Qualche volta, come per i suoi articoli, magari non sono d’accordo. Specie quando parlo con lei del PD sempre più inadeguato alle circostanze. Ma se devo far sentire la mia voce per quella che considero un’ingiustizia — come due o tre ragazzi aggrediti in piazza Castello al termine di una giornata bellissima — chiamo Caterina perché porti la mia voce, insieme a quella di tanti altri, al consiglio comunale di Torino.

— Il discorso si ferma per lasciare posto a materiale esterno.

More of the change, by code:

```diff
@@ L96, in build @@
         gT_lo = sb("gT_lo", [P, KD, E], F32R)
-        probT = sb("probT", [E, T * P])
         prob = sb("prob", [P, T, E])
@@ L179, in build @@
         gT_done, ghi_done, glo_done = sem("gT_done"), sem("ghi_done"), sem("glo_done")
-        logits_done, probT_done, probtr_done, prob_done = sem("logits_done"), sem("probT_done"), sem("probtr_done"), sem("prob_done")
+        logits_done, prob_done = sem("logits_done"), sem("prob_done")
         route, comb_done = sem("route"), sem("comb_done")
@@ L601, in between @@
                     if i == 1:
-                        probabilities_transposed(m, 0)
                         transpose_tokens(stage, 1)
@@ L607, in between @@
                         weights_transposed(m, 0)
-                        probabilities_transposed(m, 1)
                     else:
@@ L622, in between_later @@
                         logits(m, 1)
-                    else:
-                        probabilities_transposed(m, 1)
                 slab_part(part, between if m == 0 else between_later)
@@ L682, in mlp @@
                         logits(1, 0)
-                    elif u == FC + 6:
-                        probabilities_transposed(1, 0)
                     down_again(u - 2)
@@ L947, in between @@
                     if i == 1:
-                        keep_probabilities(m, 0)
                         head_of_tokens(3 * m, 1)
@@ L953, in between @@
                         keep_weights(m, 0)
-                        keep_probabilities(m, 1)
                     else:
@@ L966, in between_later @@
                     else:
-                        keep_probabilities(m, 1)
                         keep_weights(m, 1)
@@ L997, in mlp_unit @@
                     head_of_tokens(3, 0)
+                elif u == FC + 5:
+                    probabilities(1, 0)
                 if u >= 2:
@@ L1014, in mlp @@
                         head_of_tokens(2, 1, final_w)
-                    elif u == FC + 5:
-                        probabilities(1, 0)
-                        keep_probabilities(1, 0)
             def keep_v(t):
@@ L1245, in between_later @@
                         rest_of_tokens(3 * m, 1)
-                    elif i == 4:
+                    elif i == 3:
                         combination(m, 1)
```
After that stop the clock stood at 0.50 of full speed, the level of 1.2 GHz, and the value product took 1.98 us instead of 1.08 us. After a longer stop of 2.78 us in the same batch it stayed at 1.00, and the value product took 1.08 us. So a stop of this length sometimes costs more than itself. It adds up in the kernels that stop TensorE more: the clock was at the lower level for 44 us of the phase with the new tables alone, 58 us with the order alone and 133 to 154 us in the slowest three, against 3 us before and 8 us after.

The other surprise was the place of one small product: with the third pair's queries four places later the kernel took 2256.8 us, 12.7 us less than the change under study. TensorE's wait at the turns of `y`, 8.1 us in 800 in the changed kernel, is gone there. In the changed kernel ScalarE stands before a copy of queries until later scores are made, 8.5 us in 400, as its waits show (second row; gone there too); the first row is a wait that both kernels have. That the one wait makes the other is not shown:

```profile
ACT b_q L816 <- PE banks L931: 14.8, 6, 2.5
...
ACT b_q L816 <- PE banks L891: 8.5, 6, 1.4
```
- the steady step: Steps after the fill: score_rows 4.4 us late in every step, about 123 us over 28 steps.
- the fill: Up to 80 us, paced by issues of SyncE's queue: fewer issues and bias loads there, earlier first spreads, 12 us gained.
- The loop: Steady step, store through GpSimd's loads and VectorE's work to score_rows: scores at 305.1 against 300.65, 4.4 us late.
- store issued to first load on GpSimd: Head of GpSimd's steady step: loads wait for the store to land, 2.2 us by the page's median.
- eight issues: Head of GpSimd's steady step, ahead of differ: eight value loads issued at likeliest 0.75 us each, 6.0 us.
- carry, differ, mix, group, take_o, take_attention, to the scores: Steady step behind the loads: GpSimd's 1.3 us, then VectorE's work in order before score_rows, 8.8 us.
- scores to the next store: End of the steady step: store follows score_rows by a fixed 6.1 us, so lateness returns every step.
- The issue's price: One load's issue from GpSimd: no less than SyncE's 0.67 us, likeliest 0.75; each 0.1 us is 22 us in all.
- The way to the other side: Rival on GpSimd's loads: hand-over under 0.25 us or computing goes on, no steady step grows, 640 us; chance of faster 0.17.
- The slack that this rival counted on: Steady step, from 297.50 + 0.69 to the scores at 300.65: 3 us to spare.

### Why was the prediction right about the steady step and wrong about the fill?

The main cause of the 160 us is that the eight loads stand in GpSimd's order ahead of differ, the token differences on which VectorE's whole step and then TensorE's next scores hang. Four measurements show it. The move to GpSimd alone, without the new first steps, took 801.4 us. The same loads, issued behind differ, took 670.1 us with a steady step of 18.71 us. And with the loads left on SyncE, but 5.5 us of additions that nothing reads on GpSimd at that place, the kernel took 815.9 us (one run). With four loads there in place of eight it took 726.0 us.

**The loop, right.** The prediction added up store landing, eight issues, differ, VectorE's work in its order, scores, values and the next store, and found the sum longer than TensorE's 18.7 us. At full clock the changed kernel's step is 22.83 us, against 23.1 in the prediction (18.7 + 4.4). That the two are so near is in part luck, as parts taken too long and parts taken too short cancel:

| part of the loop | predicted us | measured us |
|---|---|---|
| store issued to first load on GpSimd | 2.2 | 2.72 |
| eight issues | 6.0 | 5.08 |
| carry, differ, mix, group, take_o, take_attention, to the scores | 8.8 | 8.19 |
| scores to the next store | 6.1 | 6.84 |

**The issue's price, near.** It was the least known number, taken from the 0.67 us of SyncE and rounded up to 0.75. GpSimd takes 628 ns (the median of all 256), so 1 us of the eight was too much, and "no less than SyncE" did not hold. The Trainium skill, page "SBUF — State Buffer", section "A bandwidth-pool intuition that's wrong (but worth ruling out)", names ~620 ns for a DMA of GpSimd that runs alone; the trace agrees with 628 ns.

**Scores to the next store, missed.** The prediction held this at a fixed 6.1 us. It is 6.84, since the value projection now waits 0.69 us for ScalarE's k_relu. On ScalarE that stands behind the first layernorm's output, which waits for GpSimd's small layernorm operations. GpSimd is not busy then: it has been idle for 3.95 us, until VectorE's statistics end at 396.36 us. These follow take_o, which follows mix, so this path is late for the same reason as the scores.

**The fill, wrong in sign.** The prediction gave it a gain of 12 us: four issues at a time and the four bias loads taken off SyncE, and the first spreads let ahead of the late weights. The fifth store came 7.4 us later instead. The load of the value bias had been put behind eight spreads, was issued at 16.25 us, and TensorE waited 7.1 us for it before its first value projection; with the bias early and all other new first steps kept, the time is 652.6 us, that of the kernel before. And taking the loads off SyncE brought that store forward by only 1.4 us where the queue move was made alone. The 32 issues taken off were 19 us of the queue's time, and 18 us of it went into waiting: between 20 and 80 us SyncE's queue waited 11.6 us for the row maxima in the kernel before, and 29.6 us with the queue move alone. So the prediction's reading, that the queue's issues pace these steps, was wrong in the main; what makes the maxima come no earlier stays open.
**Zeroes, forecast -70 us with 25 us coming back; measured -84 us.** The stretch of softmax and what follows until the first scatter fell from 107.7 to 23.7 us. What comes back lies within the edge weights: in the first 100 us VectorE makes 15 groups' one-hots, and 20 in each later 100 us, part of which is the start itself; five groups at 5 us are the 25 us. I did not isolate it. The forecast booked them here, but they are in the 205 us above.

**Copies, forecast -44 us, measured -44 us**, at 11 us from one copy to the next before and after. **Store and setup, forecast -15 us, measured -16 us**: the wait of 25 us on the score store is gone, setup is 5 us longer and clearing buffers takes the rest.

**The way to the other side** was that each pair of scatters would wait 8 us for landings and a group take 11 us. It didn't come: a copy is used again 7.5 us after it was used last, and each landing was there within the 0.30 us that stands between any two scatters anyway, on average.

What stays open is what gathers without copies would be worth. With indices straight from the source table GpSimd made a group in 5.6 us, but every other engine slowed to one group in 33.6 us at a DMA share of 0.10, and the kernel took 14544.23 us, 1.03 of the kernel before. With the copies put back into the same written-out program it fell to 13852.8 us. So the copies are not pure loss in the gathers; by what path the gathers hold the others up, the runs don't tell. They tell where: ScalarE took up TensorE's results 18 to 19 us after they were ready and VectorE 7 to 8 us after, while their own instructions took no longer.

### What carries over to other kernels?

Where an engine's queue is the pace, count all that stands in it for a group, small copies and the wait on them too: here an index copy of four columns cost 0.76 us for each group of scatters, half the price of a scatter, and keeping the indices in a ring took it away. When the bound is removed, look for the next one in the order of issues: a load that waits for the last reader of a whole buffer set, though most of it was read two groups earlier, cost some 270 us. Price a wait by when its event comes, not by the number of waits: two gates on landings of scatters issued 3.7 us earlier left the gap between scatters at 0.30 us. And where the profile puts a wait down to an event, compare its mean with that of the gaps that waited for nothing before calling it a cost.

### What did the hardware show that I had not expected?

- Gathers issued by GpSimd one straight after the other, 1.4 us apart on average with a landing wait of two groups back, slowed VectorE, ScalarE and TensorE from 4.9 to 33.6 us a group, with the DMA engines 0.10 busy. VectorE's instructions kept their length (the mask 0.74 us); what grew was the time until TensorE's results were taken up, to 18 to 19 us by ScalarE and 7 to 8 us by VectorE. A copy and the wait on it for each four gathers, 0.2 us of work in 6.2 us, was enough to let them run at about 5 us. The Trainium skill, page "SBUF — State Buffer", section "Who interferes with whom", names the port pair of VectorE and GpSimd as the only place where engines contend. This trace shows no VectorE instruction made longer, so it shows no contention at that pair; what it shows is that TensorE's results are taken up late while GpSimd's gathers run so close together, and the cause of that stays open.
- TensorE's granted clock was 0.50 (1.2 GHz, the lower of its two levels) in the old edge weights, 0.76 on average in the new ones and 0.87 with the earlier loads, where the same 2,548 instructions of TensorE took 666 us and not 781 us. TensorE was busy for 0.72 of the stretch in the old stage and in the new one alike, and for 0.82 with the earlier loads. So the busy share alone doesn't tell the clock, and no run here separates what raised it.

Perché alla fine mi sono fatto promettere che lo farà. Così chiedo anche a lei di guardare quel video e di denunciarne la violenza.
La ringrazio.
Gabriele Vacis
L’amicizia è una gran bella parola. Ci si fanno brindisi, libri, canzoni, carriere e, a volte, anche qualche favore di troppo. Tutti ne parlano come se fosse un valore assoluto, ma in realtà l’amicizia è un sentimento molto più pratico: serve, finché serve. Poi evapora come la schiuma di un prosecco versato in fretta.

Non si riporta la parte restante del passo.